Data Protection and Anonymization in the Context of Financial and Legal Services

The GDPR obliges organizations, companies and institutions to protect citizens’ data so that they are not used by third parties and to minimize the data being released. On the basis of this obligation, INEA (Innovation and Networks Executive Agency) has awarded almost €1M to Pangeanic's. This award is aimed at developing a multilingual anonymization toolkit for European public administrations based on the AI processing of texts in the fields of health, life sciences, and justice. The question is: To what extent are we equipped to comply with the GDPR in the financial and legal sector when the personal data of our clients are handled on a large scale?

Personal data protection goes beyond simply seeking to avoid situations in which other unauthorized persons access the private data of an individual. It is about people’s basic right to have their privacy protected against the violations of such rights that may arise from their personal data being collected or stored by companies or Public Administrations.

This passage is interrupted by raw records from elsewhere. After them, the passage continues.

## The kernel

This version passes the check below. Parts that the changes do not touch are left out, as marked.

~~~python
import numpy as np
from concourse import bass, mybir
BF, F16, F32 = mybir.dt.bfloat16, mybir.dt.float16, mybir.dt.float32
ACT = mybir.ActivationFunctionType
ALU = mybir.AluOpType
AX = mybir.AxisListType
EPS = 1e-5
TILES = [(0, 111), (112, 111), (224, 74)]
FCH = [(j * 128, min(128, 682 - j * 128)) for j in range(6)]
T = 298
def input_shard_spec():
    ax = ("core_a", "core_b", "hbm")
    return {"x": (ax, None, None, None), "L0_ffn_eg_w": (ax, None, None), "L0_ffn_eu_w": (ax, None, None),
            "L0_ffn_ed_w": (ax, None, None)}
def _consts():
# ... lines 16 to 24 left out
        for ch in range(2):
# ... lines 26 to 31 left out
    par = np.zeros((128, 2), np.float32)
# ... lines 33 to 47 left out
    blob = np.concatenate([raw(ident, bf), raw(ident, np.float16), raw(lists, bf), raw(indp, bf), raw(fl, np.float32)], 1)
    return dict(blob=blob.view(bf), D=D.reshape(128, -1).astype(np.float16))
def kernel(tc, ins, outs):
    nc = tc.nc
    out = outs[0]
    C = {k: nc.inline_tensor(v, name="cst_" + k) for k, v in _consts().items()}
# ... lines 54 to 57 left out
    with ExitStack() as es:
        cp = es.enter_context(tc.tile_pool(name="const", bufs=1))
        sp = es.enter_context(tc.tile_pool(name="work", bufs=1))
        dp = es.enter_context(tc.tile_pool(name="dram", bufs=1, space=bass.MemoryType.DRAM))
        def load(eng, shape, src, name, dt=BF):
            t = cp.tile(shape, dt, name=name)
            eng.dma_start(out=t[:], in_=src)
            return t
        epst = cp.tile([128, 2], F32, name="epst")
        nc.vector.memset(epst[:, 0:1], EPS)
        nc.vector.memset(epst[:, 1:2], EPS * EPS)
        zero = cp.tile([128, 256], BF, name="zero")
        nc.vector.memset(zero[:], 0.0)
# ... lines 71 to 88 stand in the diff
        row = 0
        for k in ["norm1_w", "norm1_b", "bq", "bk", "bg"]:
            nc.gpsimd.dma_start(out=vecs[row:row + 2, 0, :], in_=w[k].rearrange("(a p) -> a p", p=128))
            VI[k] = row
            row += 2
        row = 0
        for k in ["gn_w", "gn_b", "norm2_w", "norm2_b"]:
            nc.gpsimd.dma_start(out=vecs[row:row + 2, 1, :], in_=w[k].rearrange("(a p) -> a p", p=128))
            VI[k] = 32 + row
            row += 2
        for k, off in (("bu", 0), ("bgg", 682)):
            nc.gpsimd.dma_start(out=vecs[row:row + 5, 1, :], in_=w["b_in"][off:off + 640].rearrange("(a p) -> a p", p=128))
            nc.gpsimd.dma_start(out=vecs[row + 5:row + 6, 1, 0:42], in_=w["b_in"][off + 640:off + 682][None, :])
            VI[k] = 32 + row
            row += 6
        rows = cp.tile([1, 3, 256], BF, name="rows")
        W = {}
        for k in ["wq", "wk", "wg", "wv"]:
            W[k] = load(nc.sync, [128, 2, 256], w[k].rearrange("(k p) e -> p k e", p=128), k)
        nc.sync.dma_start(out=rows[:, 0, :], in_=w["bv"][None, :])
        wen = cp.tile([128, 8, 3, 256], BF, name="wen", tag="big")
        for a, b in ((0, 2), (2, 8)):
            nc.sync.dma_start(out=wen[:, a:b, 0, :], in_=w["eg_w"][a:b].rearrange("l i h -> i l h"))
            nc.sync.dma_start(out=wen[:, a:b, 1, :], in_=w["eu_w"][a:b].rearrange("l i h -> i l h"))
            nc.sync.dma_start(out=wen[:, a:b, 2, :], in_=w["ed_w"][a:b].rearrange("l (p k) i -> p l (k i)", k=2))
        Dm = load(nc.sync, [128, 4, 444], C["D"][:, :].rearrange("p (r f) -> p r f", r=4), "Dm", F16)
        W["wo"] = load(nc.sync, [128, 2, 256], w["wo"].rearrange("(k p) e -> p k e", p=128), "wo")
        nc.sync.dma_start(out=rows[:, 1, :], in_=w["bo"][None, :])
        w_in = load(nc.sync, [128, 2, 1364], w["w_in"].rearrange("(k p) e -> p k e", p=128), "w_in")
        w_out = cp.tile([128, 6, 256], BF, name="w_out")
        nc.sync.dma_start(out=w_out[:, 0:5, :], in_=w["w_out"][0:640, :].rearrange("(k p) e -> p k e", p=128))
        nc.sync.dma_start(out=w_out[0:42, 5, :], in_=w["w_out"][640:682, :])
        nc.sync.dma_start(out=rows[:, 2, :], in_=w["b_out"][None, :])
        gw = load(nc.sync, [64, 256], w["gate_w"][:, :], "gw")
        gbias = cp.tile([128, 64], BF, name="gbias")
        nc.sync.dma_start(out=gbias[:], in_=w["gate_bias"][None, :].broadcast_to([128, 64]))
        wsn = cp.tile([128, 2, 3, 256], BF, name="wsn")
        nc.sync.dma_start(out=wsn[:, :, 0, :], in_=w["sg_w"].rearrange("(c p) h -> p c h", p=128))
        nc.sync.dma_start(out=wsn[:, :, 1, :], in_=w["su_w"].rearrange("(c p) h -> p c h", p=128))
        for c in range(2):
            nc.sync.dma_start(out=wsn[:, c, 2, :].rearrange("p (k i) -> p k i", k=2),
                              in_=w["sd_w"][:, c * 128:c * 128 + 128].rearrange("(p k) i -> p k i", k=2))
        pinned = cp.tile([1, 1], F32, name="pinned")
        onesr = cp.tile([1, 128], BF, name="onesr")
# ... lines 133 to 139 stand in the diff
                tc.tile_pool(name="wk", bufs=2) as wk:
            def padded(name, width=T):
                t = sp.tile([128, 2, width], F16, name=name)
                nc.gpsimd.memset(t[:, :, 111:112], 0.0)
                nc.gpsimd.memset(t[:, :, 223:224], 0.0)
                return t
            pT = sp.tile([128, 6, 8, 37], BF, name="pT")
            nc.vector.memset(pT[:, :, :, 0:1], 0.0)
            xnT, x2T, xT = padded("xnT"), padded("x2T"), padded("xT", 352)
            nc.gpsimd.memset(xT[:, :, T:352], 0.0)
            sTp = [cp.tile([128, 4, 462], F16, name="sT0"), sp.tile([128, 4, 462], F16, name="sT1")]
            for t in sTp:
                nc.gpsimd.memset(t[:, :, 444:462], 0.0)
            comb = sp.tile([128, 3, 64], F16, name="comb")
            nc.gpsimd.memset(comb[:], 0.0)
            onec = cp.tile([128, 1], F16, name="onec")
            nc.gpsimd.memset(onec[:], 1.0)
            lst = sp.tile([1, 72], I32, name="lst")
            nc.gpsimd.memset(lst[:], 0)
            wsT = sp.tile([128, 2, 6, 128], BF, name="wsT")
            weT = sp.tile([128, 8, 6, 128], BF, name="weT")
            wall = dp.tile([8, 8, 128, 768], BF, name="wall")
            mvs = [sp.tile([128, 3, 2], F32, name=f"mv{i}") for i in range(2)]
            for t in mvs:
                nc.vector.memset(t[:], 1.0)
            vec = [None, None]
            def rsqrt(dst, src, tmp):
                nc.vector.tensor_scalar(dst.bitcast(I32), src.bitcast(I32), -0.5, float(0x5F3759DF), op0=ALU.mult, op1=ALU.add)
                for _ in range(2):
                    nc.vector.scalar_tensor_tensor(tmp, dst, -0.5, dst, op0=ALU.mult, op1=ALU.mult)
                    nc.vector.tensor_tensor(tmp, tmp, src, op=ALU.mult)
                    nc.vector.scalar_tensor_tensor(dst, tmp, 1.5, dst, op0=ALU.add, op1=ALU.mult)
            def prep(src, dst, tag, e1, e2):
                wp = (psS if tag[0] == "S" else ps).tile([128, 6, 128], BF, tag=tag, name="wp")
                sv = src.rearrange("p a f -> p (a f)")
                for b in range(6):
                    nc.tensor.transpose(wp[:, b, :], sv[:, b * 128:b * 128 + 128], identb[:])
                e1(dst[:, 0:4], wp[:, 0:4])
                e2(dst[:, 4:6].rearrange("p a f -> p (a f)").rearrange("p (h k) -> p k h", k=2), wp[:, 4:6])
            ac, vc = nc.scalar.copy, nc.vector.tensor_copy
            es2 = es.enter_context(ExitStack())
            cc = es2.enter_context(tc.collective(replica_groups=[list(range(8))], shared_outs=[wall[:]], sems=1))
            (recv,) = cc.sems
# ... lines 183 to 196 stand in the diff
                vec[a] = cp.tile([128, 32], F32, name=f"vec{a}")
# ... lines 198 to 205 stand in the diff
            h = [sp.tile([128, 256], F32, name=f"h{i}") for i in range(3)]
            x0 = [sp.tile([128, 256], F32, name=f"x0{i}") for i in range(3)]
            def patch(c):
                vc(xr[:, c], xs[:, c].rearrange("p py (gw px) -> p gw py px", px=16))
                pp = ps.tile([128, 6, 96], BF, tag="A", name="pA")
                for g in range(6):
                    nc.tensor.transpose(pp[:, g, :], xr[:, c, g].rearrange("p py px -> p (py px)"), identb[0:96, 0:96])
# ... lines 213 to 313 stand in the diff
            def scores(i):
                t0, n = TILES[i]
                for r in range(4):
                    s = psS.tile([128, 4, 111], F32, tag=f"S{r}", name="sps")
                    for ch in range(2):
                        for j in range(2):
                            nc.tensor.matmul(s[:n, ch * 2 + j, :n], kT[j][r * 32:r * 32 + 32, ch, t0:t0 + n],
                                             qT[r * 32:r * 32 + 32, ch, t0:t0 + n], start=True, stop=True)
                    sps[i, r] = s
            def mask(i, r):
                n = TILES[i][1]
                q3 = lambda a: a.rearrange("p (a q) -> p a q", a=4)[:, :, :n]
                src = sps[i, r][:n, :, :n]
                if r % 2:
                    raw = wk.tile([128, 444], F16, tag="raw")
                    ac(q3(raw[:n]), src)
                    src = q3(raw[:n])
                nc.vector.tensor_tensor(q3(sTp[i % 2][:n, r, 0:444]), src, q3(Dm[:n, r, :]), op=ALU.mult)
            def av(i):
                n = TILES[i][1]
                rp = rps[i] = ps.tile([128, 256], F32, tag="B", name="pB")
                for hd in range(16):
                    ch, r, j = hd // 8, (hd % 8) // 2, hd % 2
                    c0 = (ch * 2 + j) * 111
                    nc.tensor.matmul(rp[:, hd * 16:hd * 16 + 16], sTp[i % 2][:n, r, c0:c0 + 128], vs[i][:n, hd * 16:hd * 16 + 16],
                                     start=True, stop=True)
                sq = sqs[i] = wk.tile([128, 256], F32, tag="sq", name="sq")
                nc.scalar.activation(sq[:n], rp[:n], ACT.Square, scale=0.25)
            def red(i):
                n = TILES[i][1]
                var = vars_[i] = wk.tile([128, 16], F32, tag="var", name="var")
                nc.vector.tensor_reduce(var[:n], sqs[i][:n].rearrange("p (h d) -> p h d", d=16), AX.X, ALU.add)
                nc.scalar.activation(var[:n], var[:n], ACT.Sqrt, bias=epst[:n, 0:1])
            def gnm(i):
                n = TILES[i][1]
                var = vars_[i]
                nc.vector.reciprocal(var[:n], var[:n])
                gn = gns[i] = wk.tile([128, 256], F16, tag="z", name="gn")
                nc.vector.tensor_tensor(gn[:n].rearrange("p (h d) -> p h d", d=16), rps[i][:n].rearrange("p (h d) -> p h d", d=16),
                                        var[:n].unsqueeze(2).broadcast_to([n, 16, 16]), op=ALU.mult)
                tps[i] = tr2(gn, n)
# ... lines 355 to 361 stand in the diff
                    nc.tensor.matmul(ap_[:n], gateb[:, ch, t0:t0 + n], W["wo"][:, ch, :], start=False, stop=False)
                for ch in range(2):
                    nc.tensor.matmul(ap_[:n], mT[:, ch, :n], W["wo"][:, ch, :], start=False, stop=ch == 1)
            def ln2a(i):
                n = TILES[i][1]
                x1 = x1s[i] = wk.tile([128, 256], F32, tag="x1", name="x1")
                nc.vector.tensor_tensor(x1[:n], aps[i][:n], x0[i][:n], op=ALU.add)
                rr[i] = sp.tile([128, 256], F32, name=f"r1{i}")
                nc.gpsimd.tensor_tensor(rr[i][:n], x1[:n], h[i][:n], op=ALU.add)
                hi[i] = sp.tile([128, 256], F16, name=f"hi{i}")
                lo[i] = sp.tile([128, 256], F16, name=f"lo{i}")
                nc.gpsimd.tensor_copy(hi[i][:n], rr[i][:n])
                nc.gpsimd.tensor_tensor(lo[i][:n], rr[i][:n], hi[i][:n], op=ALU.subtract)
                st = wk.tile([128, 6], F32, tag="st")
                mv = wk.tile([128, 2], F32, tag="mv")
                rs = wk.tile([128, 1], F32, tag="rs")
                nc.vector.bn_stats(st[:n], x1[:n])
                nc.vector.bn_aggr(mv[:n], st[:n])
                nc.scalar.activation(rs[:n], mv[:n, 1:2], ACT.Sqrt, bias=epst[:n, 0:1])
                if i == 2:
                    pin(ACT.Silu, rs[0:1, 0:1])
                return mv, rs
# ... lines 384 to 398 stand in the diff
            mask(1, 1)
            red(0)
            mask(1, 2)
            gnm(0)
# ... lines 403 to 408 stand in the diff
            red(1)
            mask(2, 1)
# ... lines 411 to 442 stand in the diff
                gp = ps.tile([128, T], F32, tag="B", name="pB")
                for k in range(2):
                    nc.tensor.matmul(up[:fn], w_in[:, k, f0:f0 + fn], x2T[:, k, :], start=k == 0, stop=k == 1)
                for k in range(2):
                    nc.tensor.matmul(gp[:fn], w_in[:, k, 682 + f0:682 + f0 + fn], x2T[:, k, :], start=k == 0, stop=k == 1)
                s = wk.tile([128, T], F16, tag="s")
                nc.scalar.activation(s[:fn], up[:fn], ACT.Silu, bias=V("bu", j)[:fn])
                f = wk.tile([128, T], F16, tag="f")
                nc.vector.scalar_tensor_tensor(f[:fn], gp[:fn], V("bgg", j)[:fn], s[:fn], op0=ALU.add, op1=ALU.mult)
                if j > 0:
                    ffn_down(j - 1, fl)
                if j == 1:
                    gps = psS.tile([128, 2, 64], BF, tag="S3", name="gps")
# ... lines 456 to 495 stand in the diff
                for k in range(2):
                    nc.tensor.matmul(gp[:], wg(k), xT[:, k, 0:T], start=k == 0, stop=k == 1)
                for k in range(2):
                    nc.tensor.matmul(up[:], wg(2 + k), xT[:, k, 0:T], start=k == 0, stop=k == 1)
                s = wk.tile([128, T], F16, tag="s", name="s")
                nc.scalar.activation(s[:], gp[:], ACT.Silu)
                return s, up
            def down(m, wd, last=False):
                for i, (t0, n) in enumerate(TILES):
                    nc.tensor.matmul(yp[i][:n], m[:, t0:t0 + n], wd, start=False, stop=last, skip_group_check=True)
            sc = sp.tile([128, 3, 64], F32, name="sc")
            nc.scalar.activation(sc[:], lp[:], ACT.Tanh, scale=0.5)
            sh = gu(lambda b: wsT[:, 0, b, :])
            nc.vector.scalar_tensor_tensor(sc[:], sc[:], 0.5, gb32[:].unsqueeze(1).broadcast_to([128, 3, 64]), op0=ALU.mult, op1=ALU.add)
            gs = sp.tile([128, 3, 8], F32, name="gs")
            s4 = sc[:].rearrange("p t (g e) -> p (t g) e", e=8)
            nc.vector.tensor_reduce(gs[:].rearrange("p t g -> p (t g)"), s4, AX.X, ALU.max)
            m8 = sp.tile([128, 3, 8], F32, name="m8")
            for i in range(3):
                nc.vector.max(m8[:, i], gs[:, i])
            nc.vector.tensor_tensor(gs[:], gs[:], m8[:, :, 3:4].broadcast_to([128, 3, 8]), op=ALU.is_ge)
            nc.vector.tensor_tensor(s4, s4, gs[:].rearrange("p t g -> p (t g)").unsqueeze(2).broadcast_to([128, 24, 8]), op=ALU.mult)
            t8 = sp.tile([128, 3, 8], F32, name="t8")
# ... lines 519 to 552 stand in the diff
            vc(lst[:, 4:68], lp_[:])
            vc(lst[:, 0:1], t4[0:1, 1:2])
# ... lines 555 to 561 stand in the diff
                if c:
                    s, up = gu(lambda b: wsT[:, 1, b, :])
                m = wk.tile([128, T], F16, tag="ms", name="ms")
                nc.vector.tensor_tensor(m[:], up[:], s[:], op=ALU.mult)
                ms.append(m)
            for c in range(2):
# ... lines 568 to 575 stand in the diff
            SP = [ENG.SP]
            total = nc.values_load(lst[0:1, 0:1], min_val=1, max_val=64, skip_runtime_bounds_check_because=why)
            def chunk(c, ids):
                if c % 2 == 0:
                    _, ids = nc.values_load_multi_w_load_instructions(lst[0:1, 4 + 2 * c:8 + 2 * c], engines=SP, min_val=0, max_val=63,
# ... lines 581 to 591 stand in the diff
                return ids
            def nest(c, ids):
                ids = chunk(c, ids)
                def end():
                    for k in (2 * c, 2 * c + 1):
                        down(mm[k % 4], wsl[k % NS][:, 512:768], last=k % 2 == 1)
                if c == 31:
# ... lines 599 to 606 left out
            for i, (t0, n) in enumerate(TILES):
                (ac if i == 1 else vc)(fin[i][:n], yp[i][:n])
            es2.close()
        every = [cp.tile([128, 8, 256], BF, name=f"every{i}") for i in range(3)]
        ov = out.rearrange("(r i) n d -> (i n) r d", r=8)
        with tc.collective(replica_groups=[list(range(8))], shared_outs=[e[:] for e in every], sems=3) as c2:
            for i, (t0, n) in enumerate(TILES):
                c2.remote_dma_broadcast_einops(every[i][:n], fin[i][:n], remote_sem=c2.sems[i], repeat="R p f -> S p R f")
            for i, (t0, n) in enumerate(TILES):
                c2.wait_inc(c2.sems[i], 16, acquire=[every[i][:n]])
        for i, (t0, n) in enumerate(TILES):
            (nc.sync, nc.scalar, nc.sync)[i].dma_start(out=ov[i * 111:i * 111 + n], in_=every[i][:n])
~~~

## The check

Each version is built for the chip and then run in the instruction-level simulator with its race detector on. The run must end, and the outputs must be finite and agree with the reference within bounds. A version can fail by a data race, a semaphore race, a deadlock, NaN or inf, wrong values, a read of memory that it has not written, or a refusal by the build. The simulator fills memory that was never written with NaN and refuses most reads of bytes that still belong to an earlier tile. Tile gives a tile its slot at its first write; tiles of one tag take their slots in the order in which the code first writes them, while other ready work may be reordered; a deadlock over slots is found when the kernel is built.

Personal data can be defined as any numerical, alphabetical, graphical, photographic or acoustic information, or information of any other kind, relating to an identified or identifiable natural person. In other words, any information that either reveals data about a specific natural person or that, through said information, could lead to the identification of the person, is classed as personal data. This includes paychecks, addresses, telephone numbers, email addresses, photographs, medical check-ups, names and surnames, religious beliefs, political views, bank account details and, in some cases, professions and family relations, etc. However, data such as the Tax Identification Number of a legal person is not considered personal data.

There are certain kinds of data that, due to being particularly sensitive, affect people’s privacy. According to the law, data related to a person’s ideology, trade-union membership, religion, beliefs, ethnic background, health and sex life is considered especially sensitive. For these kinds of data, it is necessary for businesses and government to implement special security measures.

Example of text anonymization software using the redaction technique

Example of text anonymization software using the redaction technique

With the aim of providing greater security for any company that handles clients’ personal data on a large scale, the anonymization of personal data through the use of new Big Data techniques, which in this context takes on an inestimable value, comes into play.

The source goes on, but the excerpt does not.